## Your objective
Copy each line containing "scale" from the listing below.

──────

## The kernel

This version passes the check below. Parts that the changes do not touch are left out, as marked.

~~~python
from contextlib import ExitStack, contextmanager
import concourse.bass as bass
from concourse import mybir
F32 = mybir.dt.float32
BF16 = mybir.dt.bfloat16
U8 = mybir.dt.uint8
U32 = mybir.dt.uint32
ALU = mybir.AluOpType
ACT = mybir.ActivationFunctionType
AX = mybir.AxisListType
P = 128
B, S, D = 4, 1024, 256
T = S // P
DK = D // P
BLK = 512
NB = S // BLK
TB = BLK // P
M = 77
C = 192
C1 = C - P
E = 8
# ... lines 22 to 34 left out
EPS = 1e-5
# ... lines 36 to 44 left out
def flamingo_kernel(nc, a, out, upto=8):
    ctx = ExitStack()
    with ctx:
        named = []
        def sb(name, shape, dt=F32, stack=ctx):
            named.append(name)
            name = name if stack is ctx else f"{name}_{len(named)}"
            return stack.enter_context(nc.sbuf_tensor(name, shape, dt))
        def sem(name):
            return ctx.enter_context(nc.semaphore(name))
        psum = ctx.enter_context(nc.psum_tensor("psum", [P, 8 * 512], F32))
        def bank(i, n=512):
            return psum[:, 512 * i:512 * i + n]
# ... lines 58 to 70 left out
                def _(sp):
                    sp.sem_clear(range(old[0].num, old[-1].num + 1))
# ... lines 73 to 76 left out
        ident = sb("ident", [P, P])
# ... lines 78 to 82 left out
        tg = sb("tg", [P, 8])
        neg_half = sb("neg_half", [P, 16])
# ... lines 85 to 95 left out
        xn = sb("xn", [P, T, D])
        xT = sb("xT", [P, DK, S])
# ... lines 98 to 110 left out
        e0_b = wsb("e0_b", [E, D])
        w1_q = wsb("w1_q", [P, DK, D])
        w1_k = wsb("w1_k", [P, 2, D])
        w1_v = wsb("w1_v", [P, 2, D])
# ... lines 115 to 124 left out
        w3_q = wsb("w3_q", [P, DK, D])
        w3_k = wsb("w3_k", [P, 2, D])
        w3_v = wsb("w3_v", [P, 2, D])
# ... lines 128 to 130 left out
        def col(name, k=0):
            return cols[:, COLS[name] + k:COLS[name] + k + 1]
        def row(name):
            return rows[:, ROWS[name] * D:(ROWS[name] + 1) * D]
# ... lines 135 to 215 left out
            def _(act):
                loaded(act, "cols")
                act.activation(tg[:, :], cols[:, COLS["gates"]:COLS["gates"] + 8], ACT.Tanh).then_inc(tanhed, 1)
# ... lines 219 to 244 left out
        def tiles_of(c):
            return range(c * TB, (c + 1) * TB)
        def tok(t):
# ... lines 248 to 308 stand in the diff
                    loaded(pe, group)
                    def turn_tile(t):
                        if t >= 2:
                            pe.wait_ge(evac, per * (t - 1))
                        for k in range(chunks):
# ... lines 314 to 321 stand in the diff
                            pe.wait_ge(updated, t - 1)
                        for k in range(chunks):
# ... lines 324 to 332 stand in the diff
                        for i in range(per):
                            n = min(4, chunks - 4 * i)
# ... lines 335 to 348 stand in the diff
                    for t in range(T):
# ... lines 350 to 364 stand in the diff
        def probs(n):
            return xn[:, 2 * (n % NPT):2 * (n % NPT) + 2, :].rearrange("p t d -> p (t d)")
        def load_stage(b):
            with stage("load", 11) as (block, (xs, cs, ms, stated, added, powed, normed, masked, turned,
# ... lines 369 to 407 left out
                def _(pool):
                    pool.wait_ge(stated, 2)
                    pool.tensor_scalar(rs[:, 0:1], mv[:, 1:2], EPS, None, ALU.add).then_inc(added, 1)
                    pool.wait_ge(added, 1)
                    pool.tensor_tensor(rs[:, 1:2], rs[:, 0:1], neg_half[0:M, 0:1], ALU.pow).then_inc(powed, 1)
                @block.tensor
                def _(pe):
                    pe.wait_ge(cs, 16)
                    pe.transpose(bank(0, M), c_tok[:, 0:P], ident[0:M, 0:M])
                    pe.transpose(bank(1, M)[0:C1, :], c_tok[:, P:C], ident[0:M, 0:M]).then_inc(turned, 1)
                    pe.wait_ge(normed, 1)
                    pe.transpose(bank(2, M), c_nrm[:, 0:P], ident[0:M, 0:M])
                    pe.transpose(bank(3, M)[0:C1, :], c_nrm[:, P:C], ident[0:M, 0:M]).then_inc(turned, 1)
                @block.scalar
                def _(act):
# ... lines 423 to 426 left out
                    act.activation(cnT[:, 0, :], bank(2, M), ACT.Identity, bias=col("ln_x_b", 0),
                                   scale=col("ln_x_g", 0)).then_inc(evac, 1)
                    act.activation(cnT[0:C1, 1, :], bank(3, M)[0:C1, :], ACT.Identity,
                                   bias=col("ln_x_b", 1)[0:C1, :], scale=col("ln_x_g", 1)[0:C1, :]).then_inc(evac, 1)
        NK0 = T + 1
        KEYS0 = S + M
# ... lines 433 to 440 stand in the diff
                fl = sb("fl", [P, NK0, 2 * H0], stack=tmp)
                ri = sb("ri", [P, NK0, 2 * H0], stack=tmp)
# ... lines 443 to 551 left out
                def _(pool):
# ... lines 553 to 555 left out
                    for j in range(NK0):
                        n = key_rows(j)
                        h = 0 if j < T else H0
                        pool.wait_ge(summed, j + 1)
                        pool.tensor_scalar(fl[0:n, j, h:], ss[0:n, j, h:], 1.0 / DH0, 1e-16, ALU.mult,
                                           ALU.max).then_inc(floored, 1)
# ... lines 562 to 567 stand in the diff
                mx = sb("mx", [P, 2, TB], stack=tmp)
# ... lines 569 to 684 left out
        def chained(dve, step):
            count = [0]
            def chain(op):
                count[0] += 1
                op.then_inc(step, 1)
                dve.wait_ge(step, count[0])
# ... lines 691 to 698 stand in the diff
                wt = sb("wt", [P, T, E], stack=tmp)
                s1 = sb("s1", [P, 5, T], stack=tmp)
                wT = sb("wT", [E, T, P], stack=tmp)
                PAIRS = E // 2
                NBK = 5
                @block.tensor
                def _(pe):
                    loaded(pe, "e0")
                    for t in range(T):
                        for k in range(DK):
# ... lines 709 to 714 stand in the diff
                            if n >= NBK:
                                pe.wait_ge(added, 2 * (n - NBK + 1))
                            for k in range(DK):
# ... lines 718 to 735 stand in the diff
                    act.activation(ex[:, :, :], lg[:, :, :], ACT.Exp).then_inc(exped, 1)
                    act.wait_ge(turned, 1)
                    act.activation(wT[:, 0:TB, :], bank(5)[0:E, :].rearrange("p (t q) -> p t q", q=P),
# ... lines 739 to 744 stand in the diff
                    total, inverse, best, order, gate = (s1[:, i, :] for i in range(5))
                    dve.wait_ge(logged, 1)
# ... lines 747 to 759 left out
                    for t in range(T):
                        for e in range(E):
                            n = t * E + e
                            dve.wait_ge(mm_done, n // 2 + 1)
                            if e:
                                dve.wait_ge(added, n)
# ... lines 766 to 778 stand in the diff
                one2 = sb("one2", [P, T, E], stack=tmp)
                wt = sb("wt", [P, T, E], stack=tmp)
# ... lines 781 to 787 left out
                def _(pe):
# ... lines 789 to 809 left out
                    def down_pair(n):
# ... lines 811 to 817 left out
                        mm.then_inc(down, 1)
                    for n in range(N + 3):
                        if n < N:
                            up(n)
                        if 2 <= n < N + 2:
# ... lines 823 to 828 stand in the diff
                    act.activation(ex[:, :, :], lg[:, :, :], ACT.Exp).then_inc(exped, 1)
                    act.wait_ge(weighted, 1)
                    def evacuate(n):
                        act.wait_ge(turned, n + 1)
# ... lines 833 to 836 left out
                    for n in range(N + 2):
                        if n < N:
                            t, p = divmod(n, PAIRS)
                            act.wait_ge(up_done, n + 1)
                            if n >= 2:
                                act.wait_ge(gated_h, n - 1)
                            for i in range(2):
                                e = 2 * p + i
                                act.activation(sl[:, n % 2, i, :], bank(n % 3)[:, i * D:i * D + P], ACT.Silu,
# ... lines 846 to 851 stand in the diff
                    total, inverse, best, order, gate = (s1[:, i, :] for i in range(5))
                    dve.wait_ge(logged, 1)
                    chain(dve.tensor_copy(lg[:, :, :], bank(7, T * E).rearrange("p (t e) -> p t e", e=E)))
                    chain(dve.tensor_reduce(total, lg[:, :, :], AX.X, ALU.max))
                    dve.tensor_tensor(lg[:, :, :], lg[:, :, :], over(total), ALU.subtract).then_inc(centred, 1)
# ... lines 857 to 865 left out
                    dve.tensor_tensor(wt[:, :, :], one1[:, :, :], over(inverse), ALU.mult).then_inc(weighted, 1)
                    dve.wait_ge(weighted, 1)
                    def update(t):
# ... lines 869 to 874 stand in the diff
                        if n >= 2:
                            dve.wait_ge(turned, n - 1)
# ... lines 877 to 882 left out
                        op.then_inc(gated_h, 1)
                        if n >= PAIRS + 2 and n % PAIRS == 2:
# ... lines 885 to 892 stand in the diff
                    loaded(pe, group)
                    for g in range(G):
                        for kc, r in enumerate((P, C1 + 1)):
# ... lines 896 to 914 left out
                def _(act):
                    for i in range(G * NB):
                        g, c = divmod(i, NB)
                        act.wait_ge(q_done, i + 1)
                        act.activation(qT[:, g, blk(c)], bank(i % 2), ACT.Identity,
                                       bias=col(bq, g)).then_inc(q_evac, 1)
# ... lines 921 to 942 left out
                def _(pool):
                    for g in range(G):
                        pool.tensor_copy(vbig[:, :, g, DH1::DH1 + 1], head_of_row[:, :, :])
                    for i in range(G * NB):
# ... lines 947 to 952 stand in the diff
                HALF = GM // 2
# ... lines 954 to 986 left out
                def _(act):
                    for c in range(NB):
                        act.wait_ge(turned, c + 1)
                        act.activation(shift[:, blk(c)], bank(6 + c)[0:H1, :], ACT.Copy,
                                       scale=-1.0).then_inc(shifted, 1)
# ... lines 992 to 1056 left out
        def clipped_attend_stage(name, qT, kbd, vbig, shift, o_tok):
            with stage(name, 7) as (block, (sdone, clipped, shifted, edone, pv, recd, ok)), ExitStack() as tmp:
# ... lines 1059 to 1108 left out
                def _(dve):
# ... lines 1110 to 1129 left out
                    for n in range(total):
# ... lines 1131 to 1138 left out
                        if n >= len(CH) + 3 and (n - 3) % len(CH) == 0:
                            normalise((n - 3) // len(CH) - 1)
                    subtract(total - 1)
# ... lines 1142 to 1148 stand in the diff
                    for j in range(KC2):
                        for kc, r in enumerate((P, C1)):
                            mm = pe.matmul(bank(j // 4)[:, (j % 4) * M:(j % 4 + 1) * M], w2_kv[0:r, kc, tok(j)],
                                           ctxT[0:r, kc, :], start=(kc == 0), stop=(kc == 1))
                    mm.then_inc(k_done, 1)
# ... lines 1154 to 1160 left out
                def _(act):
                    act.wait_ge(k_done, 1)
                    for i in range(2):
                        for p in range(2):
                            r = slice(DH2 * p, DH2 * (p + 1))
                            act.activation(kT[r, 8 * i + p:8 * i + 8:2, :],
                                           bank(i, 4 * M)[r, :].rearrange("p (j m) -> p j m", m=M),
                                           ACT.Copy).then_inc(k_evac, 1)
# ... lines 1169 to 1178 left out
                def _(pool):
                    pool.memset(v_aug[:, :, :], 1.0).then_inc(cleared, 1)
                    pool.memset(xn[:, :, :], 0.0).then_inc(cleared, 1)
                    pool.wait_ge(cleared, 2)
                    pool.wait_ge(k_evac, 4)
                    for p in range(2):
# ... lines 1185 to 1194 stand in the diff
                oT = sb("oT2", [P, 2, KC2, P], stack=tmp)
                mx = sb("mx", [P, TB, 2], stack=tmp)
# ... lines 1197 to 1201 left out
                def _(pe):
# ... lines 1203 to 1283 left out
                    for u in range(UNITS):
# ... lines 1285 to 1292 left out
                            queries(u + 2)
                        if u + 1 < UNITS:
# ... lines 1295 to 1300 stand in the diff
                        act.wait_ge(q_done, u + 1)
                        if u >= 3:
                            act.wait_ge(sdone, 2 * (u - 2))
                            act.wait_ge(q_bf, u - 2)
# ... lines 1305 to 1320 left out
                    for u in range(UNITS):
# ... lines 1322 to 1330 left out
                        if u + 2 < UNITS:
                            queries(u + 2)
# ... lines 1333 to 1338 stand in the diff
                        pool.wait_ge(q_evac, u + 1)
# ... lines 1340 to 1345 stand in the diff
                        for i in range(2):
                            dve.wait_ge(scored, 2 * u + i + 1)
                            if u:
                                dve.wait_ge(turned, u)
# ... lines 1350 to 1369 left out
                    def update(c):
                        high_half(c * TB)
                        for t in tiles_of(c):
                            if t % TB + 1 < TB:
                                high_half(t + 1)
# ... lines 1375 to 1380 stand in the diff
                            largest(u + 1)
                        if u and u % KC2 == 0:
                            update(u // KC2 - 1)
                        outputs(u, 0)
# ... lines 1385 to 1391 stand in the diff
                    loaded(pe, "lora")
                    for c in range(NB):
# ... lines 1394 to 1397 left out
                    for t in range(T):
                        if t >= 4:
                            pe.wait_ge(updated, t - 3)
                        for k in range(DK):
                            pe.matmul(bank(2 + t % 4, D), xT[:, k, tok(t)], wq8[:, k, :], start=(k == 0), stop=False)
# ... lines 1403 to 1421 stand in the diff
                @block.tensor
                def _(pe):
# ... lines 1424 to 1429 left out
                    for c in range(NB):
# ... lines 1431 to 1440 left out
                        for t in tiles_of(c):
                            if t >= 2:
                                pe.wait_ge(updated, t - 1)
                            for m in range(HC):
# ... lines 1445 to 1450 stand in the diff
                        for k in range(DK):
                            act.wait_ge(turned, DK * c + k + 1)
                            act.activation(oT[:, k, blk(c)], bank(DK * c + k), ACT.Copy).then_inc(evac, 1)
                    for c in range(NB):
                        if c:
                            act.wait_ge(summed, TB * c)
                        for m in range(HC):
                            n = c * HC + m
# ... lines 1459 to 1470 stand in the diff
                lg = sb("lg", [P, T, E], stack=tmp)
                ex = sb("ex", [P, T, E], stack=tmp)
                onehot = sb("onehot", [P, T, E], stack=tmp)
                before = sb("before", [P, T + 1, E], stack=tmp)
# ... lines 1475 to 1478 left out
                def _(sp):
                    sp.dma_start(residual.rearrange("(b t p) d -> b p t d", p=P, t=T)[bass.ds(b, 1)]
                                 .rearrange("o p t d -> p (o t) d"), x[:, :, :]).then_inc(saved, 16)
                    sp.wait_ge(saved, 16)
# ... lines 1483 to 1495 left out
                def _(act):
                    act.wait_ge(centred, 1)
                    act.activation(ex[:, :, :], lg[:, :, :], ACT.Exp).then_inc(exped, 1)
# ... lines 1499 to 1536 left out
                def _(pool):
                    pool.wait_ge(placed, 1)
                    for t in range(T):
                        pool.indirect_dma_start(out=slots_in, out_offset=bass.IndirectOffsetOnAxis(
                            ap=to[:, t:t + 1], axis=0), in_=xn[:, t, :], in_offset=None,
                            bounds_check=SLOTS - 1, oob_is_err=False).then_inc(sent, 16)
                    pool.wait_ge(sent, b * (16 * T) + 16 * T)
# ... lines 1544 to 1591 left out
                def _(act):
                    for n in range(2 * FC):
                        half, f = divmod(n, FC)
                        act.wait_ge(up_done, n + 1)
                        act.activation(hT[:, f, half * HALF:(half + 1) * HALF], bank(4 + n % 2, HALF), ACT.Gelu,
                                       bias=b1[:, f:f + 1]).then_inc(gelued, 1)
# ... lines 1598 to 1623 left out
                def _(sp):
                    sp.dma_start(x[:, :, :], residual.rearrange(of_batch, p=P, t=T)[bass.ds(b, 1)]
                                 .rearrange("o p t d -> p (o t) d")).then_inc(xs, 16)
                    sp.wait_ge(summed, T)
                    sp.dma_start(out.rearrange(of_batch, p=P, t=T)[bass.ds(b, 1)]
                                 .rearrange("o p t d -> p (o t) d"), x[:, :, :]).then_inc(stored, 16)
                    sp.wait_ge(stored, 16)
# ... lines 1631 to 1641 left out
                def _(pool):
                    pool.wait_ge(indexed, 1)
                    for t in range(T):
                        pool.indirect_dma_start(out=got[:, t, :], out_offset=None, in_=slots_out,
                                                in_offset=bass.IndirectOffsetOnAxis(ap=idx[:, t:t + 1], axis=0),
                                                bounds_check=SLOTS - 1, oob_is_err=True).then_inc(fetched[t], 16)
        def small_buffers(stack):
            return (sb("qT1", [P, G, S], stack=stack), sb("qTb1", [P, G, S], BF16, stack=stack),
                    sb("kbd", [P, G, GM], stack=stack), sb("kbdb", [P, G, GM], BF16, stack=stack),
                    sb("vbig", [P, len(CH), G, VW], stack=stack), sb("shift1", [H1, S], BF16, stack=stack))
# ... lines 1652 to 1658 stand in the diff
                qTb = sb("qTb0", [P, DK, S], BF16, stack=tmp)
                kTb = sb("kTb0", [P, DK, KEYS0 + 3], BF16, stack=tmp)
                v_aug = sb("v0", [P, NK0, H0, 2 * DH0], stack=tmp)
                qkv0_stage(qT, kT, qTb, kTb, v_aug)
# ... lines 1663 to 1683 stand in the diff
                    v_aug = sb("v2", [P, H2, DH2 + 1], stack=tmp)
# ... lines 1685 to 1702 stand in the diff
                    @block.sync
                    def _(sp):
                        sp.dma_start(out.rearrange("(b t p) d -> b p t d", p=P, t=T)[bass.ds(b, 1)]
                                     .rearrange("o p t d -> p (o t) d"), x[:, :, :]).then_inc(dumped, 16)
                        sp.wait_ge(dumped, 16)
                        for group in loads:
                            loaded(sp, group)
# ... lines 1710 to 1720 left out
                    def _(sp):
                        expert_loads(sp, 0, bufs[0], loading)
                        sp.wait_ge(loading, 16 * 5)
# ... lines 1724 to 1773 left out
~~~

──────

## Written reply
                                   scale=col("ln_x_g", 0)).then_inc(evac, 1)
                                   bias=col("ln_x_b", 1)[0:C1, :], scale=col("ln_x_g", 1)[0:C1, :]).then_inc(evac, 1)
                                       scale=-1.0).then_inc(shifted, 1)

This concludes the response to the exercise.